BAM Architectural Evolution

From a technology standpoint, BAM has come a long way since its humble beginnings, especially since it was introduced in the BizTalk product line in BizTalk Server 2004. Few know that research company Gartner, Inc. actually coined the term “Business Activity Monitoring” in 2001 to describe “a style of monitoring application that provides near real-time access to business performance indicators, with the goal to improve the speed and effectiveness of business operations. A valuable characteristic of a BAM application is its ability to reveal current business conditions, correlations and causality by using events from multiple and unassociated environments.”

While 2001 wasn’t too long ago, in the IT world, it was another era. The architecture of BAM implementations has evolved a great deal since then to include four successive “generations.”

First-generation BAM (1G BAM) may be considered, as defined by Gartner, as “a monitoring application that delivers real-time information, but its scope is limited to the context of a business application where it is embedded.” As an example, think of a Windows Forms application that monitors an assembly line. The application may control the different conveyor belts or machinery on the assembly line and also provide some operational status as to how the different activities, from one end point of the assembly line to the next, progress. Figure 15-1 illustrates this generation of BAM.
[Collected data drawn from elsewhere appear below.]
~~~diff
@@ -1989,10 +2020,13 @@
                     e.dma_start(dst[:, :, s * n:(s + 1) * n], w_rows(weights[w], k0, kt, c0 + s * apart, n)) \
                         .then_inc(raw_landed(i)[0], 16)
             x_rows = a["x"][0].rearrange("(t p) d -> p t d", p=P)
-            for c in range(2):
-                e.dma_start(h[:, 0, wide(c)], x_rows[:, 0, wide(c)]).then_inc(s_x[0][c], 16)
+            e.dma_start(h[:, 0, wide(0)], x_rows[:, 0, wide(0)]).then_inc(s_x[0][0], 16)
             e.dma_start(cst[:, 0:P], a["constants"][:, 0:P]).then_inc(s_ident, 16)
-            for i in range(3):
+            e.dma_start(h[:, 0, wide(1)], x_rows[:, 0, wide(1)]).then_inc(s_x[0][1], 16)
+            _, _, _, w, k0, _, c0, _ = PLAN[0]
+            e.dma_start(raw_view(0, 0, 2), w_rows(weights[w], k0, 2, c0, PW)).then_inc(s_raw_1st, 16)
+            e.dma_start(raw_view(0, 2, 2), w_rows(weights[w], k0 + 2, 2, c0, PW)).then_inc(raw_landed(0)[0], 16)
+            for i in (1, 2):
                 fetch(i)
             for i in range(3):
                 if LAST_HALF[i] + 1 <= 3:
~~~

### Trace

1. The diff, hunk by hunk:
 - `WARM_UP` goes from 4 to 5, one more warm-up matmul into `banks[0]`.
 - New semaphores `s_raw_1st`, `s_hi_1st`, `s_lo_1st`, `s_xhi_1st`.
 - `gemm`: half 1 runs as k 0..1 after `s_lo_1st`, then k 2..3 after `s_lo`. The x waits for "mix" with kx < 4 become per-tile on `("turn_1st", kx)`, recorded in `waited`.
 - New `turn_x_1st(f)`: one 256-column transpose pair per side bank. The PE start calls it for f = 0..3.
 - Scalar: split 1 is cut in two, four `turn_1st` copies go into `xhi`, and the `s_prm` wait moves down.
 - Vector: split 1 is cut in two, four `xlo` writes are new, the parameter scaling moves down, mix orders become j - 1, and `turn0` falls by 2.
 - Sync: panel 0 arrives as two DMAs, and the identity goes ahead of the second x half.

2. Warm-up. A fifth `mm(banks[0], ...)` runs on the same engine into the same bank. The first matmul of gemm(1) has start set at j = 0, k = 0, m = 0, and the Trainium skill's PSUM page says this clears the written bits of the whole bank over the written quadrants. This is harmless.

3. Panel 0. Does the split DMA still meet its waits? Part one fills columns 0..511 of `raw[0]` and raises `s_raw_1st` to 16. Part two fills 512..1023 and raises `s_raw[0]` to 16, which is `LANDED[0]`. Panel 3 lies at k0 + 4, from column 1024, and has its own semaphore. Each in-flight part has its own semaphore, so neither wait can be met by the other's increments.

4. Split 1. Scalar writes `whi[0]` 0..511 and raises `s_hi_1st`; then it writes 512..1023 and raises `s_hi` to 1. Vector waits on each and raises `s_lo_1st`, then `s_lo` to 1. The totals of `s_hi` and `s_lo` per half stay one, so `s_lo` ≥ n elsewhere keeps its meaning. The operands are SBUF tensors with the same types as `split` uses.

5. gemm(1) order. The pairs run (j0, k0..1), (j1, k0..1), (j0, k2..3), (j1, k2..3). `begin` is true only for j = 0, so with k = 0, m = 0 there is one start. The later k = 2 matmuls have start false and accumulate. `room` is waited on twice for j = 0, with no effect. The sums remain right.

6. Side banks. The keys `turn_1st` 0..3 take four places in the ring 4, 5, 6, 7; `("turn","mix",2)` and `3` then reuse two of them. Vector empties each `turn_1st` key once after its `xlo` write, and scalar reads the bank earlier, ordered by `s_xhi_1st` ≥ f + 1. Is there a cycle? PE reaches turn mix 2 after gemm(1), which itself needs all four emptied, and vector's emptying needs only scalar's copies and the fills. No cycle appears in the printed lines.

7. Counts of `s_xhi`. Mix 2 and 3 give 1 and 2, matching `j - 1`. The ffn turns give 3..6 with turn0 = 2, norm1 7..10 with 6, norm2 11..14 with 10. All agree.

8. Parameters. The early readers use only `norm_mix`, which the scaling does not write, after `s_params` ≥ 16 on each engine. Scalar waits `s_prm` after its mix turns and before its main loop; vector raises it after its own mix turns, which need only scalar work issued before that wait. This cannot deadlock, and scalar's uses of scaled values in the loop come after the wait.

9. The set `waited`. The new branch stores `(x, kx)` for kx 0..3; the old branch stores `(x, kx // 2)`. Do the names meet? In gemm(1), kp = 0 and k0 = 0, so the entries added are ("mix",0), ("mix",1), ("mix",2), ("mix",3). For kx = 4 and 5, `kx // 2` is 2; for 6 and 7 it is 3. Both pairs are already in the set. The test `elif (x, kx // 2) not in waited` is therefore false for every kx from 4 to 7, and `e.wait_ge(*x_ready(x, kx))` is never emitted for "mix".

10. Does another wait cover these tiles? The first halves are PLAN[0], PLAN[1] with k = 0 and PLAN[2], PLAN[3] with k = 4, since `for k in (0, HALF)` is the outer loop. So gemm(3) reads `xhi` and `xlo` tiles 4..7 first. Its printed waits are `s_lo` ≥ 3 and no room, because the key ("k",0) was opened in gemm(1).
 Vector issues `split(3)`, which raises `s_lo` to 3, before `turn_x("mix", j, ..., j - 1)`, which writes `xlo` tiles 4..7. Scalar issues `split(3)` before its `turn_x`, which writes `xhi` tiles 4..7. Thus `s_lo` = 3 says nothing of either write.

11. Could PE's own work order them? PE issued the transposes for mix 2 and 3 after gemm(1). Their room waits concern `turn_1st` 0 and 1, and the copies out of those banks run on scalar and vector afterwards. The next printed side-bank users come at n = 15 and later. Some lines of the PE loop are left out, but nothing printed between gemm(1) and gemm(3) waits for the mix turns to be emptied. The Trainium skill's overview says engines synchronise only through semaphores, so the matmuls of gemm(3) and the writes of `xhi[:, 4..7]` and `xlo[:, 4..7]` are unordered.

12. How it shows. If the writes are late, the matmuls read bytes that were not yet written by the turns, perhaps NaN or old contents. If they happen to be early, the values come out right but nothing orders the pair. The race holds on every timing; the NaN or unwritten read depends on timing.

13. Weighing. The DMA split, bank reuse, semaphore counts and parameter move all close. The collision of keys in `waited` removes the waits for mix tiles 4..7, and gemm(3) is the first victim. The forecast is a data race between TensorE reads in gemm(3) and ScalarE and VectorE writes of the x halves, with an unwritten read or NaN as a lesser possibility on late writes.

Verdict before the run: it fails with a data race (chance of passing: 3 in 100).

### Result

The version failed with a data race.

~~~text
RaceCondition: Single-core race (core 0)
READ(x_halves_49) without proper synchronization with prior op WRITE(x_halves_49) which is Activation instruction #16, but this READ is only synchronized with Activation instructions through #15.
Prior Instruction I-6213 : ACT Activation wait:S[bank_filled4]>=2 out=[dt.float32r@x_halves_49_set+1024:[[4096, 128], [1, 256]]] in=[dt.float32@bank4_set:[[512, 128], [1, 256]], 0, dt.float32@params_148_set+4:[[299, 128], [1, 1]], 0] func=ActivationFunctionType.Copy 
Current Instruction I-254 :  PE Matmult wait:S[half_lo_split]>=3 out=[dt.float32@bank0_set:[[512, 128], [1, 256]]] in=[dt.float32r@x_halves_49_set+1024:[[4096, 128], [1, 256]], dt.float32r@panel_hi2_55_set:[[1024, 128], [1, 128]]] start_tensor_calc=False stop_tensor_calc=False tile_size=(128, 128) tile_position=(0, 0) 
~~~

The advantages of 1G BAM are that the implementation time is short and the data is readily available. The disadvantages are that it fails to extend monitoring capabilities beyond a single system, and therefore has a largely static data model contoured around the entities of the single system. There is little or no correlation to other systems or data sources, and data rules are often hard-coded.

Second-generation BAM (2G BAM), as defined by Gartner, introduces middleware and messaging, and is more “stand-alone BAM” (see Figure 15-2). Using publish-subscribe patterns, application adapters, capturing agents, log files, and other techniques, 2G BAM connects to external systems and multiple event sources, and is extensible. 2G BAM also provides the ability to transform, normalize, and standardize events so that they may be monitored. The defining mark between 1G and 2G BAM is that with 2G+, new event types, new metrics, and new custom events may be defined within the system. 2G BAM also provides the ability to monitor a process without first modeling it.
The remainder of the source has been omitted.